From the records below, set down exactly the lines starting with the line that contains "against the mixes." and going on through the line that contains "at 50 writes". Nothing else is wanted.

*** RECORDS SUPPLIED

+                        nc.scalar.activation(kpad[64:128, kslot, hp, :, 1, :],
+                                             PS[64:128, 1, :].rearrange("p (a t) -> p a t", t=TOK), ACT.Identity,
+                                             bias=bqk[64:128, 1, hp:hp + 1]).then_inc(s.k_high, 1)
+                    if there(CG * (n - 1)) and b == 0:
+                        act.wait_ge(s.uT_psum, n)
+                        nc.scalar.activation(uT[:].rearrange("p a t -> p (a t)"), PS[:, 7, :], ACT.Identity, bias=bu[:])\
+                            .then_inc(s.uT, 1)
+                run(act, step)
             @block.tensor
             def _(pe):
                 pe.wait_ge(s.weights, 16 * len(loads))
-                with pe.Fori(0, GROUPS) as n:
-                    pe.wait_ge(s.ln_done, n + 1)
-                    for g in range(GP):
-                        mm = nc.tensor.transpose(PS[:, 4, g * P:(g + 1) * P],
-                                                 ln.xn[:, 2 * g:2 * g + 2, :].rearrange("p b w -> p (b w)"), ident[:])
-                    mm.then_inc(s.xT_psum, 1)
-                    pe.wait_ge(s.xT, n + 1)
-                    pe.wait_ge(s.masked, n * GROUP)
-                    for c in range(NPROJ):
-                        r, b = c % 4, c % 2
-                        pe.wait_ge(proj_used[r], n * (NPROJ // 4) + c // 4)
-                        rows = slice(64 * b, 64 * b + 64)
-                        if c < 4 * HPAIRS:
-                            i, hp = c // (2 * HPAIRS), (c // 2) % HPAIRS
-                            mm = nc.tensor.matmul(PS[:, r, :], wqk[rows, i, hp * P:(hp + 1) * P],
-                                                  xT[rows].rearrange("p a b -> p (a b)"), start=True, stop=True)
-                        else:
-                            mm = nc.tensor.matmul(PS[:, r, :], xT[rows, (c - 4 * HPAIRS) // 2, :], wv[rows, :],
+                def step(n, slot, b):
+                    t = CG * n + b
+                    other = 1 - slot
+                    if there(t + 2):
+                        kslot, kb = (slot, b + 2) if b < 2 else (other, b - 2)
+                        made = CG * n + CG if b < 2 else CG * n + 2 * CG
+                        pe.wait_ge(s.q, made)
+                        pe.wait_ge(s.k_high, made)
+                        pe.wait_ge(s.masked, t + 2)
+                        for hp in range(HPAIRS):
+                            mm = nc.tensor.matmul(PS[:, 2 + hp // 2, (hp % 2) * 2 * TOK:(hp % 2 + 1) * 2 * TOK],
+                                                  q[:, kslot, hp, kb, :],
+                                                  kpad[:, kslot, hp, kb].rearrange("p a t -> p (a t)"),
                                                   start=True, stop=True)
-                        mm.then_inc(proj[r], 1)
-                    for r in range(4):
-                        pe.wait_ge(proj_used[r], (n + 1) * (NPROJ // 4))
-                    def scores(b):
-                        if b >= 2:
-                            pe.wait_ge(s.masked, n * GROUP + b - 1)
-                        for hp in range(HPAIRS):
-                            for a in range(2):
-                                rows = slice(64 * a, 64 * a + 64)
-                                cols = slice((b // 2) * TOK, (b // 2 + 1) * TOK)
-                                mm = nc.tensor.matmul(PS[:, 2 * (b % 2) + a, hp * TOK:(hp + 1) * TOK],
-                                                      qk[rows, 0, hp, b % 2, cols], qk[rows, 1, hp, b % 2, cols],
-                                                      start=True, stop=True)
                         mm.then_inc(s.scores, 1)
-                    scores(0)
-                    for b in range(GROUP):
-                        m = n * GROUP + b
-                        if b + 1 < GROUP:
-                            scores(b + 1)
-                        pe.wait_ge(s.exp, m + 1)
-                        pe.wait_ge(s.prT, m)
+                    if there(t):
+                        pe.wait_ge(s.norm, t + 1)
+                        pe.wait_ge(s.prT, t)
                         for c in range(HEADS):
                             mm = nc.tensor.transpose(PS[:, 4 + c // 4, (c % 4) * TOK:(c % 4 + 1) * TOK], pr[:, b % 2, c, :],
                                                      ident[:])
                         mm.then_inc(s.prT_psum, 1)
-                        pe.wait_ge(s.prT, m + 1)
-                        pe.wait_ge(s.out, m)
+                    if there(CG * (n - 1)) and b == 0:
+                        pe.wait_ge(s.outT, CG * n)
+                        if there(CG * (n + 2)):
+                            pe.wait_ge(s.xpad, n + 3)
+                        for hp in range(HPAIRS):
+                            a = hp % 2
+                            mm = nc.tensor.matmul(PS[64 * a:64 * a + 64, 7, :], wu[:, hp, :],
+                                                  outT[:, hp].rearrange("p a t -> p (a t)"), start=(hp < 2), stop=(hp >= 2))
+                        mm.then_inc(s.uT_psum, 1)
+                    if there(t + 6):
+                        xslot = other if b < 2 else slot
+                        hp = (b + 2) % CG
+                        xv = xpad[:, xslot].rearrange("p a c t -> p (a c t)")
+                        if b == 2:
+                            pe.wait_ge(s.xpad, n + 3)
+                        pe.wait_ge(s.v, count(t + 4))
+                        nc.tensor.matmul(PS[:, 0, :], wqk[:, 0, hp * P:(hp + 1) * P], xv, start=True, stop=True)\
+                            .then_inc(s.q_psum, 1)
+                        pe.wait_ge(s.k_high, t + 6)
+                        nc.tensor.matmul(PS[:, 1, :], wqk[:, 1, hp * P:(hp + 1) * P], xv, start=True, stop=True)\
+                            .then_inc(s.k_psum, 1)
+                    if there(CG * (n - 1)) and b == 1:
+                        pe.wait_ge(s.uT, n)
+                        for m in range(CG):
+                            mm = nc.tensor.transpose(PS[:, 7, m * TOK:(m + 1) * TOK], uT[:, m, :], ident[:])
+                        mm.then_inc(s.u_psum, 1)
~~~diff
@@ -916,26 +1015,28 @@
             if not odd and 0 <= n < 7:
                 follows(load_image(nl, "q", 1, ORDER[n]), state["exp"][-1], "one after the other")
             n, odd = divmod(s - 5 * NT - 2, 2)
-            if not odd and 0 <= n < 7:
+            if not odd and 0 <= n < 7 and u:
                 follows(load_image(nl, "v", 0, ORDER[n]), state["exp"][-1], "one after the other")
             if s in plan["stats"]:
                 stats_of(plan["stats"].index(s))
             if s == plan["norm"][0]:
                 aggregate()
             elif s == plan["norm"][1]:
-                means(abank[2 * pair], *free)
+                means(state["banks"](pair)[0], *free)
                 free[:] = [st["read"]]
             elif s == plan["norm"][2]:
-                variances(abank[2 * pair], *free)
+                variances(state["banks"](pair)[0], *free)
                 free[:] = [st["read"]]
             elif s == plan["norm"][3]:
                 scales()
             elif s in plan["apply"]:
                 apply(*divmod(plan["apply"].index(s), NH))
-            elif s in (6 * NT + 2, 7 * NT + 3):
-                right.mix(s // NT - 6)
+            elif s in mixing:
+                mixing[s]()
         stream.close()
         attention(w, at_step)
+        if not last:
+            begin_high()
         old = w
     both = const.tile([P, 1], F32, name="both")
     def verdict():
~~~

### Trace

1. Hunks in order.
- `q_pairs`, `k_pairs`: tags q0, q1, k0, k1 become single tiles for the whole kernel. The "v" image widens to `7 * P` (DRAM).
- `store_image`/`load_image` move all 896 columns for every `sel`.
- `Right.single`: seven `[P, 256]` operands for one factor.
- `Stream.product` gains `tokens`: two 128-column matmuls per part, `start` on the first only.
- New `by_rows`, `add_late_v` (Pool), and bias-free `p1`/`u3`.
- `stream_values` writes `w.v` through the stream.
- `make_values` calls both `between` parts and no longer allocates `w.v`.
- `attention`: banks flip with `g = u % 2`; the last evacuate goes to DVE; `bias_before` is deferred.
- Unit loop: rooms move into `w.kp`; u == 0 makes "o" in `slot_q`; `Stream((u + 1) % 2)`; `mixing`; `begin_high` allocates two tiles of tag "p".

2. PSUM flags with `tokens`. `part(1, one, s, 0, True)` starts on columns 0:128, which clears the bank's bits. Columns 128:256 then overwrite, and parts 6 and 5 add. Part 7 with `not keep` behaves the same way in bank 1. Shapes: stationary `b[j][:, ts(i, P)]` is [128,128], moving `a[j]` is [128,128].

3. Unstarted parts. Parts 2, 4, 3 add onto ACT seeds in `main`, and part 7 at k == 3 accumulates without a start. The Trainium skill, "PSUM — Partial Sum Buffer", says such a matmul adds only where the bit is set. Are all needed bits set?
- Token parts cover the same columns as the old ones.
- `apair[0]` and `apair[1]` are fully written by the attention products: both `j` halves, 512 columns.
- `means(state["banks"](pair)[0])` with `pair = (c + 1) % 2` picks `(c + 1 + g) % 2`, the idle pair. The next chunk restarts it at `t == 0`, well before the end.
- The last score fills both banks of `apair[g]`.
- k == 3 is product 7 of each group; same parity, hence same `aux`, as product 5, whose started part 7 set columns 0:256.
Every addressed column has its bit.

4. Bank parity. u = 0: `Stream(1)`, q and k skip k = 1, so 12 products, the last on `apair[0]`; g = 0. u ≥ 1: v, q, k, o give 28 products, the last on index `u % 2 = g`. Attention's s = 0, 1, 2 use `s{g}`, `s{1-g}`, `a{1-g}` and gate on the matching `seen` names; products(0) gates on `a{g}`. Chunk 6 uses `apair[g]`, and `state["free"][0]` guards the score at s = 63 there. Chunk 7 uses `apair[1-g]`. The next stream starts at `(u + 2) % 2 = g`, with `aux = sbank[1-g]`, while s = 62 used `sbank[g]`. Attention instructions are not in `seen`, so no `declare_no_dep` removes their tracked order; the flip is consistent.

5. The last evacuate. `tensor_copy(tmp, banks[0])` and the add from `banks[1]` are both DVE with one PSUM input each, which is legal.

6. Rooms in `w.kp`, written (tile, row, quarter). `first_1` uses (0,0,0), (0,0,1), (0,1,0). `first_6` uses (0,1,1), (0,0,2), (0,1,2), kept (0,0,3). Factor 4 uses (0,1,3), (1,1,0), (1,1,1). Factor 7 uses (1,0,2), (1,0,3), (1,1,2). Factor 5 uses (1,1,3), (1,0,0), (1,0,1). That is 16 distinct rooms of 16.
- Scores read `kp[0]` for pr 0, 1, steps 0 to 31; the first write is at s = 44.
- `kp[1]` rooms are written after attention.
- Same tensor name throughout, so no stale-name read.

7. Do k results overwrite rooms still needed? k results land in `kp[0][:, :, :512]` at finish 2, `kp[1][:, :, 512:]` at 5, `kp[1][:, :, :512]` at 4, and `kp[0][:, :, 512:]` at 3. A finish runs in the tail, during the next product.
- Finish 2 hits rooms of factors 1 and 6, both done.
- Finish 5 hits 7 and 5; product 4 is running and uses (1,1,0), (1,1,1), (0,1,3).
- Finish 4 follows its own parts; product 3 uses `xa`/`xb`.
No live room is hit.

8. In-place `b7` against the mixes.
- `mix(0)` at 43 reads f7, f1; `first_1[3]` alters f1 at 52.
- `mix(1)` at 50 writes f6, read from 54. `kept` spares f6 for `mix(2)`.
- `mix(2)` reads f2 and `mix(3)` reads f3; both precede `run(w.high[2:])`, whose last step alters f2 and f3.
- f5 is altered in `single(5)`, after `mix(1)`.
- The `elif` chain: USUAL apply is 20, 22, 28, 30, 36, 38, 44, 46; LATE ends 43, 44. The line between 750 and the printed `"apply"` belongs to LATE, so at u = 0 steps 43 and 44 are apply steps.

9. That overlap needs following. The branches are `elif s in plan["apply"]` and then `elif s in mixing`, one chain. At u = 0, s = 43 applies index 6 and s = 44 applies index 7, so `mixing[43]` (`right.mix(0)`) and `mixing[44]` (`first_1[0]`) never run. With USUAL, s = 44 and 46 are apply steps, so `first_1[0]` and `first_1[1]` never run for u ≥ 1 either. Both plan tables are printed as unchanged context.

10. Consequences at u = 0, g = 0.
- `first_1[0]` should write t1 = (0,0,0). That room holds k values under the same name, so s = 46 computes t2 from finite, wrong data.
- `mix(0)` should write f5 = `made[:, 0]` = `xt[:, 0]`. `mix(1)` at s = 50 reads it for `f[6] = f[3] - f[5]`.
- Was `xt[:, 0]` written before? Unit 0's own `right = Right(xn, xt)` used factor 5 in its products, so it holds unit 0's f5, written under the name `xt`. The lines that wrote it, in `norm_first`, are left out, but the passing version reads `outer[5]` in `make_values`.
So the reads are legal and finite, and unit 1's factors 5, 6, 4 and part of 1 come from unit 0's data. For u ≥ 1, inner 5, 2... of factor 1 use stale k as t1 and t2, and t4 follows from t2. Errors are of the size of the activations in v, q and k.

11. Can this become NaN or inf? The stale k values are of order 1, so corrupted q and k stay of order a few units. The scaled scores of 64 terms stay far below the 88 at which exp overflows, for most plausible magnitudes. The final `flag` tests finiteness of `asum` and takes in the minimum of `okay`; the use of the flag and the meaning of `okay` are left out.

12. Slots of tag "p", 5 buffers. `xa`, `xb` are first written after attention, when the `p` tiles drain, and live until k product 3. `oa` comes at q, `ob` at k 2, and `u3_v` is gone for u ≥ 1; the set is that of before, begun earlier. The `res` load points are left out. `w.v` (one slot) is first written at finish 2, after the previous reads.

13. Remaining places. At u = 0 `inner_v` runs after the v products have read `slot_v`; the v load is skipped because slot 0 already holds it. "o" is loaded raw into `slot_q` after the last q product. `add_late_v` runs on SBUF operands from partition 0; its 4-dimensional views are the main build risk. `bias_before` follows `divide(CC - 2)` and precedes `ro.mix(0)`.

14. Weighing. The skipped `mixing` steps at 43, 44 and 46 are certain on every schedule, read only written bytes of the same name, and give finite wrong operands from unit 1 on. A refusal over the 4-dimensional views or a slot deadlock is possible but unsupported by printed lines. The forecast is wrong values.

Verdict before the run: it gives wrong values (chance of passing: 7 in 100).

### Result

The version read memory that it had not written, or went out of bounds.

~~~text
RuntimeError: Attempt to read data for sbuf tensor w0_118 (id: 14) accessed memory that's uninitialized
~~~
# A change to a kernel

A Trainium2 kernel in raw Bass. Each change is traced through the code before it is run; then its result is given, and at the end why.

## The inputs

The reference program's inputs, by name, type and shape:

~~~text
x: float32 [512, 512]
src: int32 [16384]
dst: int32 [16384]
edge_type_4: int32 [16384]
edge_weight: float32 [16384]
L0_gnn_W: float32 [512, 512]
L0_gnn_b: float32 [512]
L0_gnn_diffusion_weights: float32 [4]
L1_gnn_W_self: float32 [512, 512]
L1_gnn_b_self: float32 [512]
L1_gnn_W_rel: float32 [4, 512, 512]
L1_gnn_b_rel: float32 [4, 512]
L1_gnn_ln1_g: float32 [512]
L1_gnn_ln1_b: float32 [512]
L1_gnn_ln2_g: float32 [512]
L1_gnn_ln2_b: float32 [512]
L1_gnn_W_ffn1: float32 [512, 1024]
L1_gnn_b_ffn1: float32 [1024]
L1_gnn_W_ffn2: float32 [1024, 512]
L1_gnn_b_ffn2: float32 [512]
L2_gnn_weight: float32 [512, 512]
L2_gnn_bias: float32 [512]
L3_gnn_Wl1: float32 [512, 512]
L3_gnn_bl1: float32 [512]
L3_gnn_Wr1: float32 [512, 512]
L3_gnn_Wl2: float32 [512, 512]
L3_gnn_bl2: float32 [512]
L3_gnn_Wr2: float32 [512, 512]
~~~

******

ANSWER TO THIS TASK:
8. In-place `b7` against the mixes.
- `mix(0)` at 43 reads f7, f1; `first_1[3]` alters f1 at 52.
- `mix(1)` at 50 writes f6, read from 54. `kept` spares f6 for `mix(2)`.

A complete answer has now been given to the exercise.